◆ Aim of the exercise ◆
Please read the records below and return each line holding the string "whose".

+++ Data under study

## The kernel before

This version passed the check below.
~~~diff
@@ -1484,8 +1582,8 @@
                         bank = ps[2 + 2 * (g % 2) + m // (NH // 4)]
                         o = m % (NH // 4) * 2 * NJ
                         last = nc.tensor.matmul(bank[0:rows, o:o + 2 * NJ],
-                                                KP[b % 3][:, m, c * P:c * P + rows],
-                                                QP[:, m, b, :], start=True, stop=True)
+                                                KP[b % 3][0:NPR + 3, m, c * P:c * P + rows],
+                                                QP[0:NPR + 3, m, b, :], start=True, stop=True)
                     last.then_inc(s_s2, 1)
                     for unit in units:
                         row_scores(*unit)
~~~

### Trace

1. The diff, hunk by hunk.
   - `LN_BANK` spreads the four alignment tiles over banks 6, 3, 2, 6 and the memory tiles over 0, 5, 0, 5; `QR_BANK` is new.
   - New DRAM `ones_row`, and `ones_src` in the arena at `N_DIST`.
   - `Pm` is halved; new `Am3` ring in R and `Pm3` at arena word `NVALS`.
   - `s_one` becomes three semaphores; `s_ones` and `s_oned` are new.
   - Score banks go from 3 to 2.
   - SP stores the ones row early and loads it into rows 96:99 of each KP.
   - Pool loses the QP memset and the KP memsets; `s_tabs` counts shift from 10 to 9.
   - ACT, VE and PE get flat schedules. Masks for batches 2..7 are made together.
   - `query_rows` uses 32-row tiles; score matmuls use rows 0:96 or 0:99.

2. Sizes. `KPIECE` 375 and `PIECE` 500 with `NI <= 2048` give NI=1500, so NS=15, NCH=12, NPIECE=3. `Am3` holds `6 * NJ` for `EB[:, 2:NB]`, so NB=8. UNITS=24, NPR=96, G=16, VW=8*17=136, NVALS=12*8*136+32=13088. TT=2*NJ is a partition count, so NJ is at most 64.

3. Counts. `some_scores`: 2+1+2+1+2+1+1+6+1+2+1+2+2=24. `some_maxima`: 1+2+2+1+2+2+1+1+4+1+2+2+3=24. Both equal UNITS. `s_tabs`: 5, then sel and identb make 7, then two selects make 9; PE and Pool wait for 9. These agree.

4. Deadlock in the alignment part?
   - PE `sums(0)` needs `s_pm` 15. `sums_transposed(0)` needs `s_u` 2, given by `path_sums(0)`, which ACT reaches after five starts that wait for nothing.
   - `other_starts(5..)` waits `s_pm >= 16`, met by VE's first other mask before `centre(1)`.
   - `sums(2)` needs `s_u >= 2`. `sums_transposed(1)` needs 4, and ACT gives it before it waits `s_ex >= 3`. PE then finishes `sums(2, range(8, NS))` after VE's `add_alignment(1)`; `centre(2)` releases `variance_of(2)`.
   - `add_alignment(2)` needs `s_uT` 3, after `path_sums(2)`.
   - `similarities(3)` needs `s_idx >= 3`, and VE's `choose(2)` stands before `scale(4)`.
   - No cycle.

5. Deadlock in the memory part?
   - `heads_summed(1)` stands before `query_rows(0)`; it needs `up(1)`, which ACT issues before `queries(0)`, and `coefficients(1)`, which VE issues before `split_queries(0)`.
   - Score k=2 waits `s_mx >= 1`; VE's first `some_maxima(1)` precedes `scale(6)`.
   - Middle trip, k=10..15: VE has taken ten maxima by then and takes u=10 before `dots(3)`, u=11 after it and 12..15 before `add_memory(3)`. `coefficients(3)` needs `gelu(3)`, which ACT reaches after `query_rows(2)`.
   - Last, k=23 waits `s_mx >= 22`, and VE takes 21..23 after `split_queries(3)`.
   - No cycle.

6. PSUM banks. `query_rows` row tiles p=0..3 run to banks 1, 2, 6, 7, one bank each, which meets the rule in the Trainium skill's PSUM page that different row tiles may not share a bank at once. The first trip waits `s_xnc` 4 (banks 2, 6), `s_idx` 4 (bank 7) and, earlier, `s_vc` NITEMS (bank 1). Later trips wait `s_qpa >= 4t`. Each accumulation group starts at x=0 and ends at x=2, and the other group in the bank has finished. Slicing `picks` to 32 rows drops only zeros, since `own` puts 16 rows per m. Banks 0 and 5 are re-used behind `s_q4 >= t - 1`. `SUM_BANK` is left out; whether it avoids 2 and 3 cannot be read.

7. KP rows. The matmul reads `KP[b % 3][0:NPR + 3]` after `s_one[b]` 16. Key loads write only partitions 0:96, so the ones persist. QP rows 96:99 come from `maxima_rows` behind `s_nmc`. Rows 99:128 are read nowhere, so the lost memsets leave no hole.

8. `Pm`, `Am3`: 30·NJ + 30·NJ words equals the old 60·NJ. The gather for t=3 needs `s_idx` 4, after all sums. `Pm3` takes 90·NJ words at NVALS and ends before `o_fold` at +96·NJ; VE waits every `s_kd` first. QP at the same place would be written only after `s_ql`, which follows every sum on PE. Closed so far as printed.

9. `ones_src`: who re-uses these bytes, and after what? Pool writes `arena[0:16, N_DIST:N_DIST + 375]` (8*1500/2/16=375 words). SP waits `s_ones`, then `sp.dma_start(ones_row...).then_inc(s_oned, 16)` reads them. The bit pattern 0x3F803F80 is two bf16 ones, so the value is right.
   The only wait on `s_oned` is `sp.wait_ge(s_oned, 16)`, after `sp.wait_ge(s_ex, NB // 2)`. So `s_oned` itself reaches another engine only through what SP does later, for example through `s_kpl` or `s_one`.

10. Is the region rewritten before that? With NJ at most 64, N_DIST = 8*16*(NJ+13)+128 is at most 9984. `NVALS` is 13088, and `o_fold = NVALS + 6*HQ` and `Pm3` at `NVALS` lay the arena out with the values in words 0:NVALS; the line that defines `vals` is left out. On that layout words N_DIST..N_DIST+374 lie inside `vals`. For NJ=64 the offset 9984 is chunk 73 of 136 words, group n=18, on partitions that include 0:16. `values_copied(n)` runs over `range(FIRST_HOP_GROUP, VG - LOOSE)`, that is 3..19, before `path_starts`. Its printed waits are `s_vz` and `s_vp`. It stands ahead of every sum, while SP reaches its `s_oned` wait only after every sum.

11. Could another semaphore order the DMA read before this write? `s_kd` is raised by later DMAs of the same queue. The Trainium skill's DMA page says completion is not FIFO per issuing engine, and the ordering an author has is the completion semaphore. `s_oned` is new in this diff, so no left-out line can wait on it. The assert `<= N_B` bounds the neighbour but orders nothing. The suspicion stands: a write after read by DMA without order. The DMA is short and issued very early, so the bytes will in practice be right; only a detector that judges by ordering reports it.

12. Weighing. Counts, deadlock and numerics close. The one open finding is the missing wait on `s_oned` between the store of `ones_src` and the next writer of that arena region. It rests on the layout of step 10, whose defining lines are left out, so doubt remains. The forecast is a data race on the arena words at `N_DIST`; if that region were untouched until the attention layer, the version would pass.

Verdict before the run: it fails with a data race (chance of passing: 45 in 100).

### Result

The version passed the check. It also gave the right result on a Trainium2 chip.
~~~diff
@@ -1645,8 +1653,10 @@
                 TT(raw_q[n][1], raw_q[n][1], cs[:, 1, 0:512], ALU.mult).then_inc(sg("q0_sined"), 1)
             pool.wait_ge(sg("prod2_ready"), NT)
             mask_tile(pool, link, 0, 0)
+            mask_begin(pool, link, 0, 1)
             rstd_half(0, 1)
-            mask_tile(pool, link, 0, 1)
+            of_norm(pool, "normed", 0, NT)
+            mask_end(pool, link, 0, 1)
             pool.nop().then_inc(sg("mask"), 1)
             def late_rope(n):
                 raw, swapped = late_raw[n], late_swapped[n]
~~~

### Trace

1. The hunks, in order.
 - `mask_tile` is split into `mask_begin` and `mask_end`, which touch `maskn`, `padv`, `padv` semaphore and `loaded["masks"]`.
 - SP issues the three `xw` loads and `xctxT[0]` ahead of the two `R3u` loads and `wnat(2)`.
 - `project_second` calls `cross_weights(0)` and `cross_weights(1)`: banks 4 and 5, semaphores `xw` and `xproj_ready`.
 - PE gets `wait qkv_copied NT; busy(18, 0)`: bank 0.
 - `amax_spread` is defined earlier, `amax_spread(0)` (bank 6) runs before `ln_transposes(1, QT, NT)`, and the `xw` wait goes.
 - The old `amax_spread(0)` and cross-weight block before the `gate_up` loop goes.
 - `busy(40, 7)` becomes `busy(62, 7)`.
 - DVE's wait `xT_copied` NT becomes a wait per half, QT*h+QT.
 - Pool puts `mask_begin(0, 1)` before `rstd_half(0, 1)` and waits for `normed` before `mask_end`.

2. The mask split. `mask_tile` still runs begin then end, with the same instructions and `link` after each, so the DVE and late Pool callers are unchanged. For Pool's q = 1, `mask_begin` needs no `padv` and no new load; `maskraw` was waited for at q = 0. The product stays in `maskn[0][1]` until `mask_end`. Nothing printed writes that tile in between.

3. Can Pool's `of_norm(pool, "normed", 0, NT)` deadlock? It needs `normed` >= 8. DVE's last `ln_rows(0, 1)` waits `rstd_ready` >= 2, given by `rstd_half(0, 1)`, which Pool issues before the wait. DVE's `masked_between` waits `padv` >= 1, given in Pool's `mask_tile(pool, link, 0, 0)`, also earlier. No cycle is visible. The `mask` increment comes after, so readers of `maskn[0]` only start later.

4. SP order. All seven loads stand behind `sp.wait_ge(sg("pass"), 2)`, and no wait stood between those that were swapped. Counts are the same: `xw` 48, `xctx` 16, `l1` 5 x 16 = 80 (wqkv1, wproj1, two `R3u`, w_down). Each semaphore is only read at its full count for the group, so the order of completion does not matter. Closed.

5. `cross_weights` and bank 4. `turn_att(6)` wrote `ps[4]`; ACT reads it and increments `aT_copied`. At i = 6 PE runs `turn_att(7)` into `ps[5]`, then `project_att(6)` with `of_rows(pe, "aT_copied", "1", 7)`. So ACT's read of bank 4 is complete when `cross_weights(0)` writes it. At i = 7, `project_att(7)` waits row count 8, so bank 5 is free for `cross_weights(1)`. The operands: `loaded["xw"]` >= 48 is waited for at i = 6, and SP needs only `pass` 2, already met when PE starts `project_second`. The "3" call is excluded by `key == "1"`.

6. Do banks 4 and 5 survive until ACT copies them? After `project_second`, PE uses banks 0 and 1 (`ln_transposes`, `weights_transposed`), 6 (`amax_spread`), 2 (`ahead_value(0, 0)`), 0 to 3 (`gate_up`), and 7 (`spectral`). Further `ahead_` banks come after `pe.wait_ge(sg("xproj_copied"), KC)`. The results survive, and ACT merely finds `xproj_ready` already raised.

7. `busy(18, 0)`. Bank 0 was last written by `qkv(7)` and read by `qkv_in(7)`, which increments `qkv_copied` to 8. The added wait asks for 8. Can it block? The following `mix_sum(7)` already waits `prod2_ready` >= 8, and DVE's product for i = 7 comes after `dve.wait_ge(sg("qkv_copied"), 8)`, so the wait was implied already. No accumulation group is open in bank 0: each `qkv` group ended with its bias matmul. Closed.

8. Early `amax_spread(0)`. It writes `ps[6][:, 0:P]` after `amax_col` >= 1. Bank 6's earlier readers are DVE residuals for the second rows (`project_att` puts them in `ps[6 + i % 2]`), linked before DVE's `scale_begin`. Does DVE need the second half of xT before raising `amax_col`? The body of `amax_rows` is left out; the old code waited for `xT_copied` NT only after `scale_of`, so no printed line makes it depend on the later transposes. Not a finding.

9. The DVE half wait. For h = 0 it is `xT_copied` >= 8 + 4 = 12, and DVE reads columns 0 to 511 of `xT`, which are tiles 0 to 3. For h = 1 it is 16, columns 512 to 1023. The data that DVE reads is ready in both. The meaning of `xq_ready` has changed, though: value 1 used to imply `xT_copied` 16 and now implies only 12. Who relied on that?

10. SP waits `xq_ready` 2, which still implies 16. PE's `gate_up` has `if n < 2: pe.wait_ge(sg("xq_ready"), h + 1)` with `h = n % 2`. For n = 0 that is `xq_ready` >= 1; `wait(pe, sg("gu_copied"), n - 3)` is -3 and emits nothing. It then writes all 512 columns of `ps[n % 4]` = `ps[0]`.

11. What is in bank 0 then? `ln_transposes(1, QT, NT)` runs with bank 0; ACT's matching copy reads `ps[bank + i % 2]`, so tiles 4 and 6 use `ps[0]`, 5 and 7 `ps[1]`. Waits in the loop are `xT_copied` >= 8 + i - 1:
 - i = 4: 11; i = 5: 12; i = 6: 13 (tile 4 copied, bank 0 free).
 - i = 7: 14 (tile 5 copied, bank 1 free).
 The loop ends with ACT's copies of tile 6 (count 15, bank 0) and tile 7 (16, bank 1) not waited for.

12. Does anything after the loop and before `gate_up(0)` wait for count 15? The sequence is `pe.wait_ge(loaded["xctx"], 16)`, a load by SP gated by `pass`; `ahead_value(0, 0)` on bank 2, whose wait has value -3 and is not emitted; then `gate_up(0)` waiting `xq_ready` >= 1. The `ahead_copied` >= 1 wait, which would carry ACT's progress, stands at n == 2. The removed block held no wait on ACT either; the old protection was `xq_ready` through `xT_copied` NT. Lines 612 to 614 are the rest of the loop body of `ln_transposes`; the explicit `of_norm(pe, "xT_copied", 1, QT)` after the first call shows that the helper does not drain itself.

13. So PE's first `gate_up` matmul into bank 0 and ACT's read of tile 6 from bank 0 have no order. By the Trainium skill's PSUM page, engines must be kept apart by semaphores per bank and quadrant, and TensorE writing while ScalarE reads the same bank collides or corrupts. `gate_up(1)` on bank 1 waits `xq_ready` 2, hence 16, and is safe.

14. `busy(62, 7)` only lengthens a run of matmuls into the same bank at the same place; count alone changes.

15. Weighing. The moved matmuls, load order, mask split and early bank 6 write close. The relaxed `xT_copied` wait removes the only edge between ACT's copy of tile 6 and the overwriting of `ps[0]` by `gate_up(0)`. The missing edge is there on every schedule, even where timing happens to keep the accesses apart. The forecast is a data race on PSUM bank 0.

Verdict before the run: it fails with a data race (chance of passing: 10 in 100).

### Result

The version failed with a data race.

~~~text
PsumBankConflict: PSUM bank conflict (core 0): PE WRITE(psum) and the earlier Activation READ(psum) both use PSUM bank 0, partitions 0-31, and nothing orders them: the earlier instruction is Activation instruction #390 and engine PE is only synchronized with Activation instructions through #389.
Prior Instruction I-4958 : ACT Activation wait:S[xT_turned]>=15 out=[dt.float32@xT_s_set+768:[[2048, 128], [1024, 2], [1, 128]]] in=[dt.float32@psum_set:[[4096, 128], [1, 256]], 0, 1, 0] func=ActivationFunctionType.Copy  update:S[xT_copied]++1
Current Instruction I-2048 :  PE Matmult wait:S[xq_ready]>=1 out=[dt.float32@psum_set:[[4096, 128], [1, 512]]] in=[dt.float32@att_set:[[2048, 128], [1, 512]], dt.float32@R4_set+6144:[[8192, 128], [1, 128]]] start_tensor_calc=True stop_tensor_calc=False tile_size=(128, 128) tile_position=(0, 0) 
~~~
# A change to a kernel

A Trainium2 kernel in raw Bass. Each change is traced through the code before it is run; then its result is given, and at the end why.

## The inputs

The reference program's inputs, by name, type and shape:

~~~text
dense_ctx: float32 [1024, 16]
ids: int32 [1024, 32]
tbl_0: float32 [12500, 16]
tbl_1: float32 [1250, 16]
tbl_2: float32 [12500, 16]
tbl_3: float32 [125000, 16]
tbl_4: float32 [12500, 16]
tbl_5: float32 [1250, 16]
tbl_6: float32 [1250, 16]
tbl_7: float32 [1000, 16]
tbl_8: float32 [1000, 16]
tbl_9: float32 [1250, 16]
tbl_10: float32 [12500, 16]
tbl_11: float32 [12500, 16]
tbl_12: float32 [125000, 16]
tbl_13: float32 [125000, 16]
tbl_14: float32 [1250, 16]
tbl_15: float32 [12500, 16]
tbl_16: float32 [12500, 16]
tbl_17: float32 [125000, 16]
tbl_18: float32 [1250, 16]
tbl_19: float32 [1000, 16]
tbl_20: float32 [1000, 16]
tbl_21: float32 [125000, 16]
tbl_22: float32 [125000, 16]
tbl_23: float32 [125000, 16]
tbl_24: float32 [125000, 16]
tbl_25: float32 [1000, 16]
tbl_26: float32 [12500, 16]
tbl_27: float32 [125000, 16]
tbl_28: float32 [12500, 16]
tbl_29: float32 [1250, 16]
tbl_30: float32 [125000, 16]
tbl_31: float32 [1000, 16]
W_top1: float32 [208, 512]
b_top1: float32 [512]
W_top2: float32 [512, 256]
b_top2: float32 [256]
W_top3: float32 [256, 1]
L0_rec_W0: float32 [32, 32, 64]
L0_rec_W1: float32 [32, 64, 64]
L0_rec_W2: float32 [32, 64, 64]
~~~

++++++

◆ Output of the task ◆
12. Weighing. Counts, deadlock and numerics close. The one open finding is the missing wait on `s_oned` between the store of `ones_src` and the next writer of that arena region. It rests on the layout of step 10, whose defining lines are left out, so doubt remains. The forecast is a data race on the arena words at `N_DIST`; if that region were untouched until the attention layer, the version would pass.
12. Does anything after the loop and before `gate_up(0)` wait for count 15? The sequence is `pe.wait_ge(loaded["xctx"], 16)`, a load by SP gated by `pass`; `ahead_value(0, 0)` on bank 2, whose wait has value -3 and is not emitted; then `gate_up(0)` waiting `xq_ready` >= 1. The `ahead_copied` >= 1 wait, which would carry ACT's progress, stands at n == 2. The removed block held no wait on ACT either; the old protection was `xq_ready` through `xT_copied` NT. Lines 612 to 614 are the rest of the loop body of `ln_transposes`; the explicit `of_norm(pe, "xT_copied", 1, QT)` after the first call shows that the helper does not drain itself.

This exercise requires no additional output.